Many-to-many/many-to-one table mapping: You can synchronize multiple source tables to their corresponding destination tables or use mapping rules to consolidate data from multiple source tables into a single destination table.
Task composition: An entire instance synchronization task consists of an offline subtask for the full load, a real-time subtask for incremental synchronization, and a merge task for data consolidation.
Target table support: Data can be written to both partitioned and non-partitioned tables in MaxCompute.

Prerequisites

Resource requirements: These tasks require a Serverless Resource Group. The minimum required resources are either an 8-core, 16 GB Exclusive Resource Group for Data Integration or 2 CUs for a Serverless Resource Group.
Network connectivity: The Data Integration resource group must be able to connect to both the source (for example, MySQL) and the destination (for example, MaxCompute) data sources. For more information, see Configure a network connection.
Region restrictions: You can only synchronize data to a self-managed MaxCompute data source that is in the same region as your DataWorks workspace. When using a self-managed source, you must also bind a MaxCompute compute resource in the Data Development section of your DataWorks workspace. Failure to do so will prevent the creation of MaxCompute SQL nodes, causing the full synchronization `done` node to fail.
Scheduling resource group restrictions: The task uses the configured Serverless Resource Group as its scheduling resource group.
Target table type restrictions: You cannot synchronize source data to a MaxCompute external table.

Important

Primary key requirement: Tables without a primary key are not supported. You must manually define a Business Primary Key for any such tables during configuration.
Data visibility delay: On the day an Entire Instance Full and Incremental task is configured, you can only query the historical full data. Incremental data can be queried in MaxCompute only after the next day's merge operation completes. For more information, see the data writing section in Introduction to full and incremental synchronization to MaxCompute.
Storage and lifecycle: The synchronization task creates a new full data partition every day. To prevent excessive storage consumption, the task automatically sets a default 30-day lifecycle for any new MaxCompute tables it creates. If this duration is insufficient, you can modify the lifecycle by clicking the MaxCompute table name during task configuration. For more information, see Step 5: Map to destination tables.
SLA: Data Integration uses MaxCompute data channels for data uploads and downloads. For details about the Service Level Agreement (SLA) for these data channels, see Tunnel. Evaluate your technical choices for data synchronization based on the MaxCompute data channel SLA.
Binlog retention policy: Real-time synchronization depends on the source MySQL binlog. Ensure that the binlog retention period is long enough to prevent synchronization failures. If a task is paused for an extended period or fails and needs to be retried, the required starting position in the binlog might be lost if the retention period is too short.

Billing

An Entire Instance Full and Incremental task consists of three components that are billed separately: an offline synchronization task for the full load phase, a real-time synchronization task for the incremental phase, and a periodic task for the periodic merge phase. All three phases consume CUs from the resource group (for billing details, see Billing of Data Integration). The periodic task also incurs scheduling fees (for more information, see Billing of scheduling).
In addition, the synchronization process to MaxCompute requires periodic merges of full and incremental data, which consumes MaxCompute computing resources. These costs are charged directly by MaxCompute and are proportional to the amount of full data you synchronize and the merge frequency. For more information about pricing, see Billing.

Procedure

1. Select the task type

Go to the Data Integration page.
Log on to the DataWorks console. In the top navigation bar, select the desired region. In the left-side navigation pane, choose Data Integration > Data Integration. On the page that appears, select the desired workspace from the drop-down list and click Go to Data Integration.
In the left-side navigation pane, click Synchronization Task. At the top of the page, click Create Synchronization Task. In the Create Synchronization Task dialog box, specify the following key information:
- Source Type: MySQL.
- Destination Type: MaxCompute.
- Name: Enter a custom name for the task.
- Task Type: Entire Instance Full and Incremental.
- Sync Procedure: Schema Migration, Incremental Synchronization, Full Synchronization, and Periodic Merge are selected by default.

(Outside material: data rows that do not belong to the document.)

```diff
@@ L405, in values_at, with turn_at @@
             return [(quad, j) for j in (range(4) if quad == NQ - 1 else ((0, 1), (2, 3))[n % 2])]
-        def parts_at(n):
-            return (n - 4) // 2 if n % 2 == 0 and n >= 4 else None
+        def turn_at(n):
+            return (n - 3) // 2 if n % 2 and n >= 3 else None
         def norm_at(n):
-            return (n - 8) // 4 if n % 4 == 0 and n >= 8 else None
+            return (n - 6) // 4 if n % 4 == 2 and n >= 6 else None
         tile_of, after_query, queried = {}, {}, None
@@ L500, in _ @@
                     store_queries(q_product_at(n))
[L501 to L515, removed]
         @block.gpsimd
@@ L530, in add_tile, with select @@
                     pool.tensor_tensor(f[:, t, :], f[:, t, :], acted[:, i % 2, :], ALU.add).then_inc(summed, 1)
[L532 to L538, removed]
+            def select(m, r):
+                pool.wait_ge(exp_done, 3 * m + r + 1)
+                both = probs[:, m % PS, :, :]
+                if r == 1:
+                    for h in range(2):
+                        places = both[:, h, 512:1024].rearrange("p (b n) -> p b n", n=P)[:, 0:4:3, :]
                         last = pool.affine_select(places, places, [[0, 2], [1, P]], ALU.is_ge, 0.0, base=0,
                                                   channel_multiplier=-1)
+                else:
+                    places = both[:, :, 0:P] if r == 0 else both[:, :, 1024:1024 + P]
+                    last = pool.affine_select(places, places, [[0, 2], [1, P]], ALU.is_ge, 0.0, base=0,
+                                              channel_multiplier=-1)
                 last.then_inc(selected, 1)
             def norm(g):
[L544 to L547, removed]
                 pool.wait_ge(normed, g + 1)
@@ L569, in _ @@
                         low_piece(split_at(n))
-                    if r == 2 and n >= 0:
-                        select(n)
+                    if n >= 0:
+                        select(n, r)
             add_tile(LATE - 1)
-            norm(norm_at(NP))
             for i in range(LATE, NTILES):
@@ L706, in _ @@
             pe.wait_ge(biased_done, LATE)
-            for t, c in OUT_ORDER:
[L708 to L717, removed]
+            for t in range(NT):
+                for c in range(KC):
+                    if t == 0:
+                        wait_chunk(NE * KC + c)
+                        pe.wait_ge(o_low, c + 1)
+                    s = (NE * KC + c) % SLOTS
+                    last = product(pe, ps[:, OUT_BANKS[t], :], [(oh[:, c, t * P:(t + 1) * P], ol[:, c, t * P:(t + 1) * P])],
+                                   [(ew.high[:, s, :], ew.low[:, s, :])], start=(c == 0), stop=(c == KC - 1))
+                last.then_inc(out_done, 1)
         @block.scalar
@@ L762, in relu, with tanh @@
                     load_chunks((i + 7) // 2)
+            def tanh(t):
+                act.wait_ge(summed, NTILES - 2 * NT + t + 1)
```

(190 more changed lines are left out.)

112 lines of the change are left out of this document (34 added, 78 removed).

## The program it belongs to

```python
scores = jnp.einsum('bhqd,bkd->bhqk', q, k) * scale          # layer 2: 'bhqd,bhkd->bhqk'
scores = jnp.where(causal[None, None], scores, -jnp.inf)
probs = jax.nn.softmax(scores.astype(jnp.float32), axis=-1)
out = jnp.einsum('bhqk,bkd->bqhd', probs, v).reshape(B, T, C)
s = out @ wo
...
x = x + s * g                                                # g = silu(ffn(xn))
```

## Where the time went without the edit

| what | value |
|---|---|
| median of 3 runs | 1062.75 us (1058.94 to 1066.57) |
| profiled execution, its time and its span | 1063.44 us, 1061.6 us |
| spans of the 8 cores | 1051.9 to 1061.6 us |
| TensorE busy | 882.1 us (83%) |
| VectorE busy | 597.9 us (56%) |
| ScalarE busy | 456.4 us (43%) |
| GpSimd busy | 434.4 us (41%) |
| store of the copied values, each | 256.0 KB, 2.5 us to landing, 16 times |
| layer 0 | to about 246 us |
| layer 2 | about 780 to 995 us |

2. Configure data sources and the resource group

For Source Data Source, select your added MySQL data source. For Target Data Source, select your added MaxCompute data source.
In the Runtime Resource section, select the Resource Group for the task and allocate Resource Group CUs for it. You can set CUs separately for full synchronization and incremental synchronization to control resource usage and prevent waste.
Note
DataWorks offline synchronization tasks are submitted to the Data Integration execution resource group by the scheduling resource group. Therefore, in addition to using the execution resource group, the offline task also consumes resources from the scheduling resource group, which incurs scheduling instance fees.
Ensure that both the source and destination data sources pass the Connectivity Test.

3. Select the databases and tables to synchronize

In the Source Table area, select the tables to sync from the source data source. Click the icon to move the tables to the Selected Tables list.

If you have a large number of databases or tables, you can use the Database Filter or Table Filter, or configure regular expressions to select the tables you want to synchronize.

4. Configure task settings

Time Range for Log Table: This parameter defines the time window for querying data from the log table to be merged into the destination partition.
To prevent partition errors caused by data delays across days, extend this range to ensure all data for a specific partition is correctly merged.
Merge Task Scheduling Settings: Set the daily schedule for the merge task. For more information on how to configure scheduling, see Configure time properties.
Periodic Scheduling Parameters: Configure scheduling parameters. You can use these parameters later in the partition settings to assign values to partitions, which is useful for creating date-based partitions.
Table Partition Settings: Configure partitions for the destination tables. You can set key parameters such as the partition column name and assignment method. The partition value can be assigned by using scheduling parameters to automatically generate date-based partitions.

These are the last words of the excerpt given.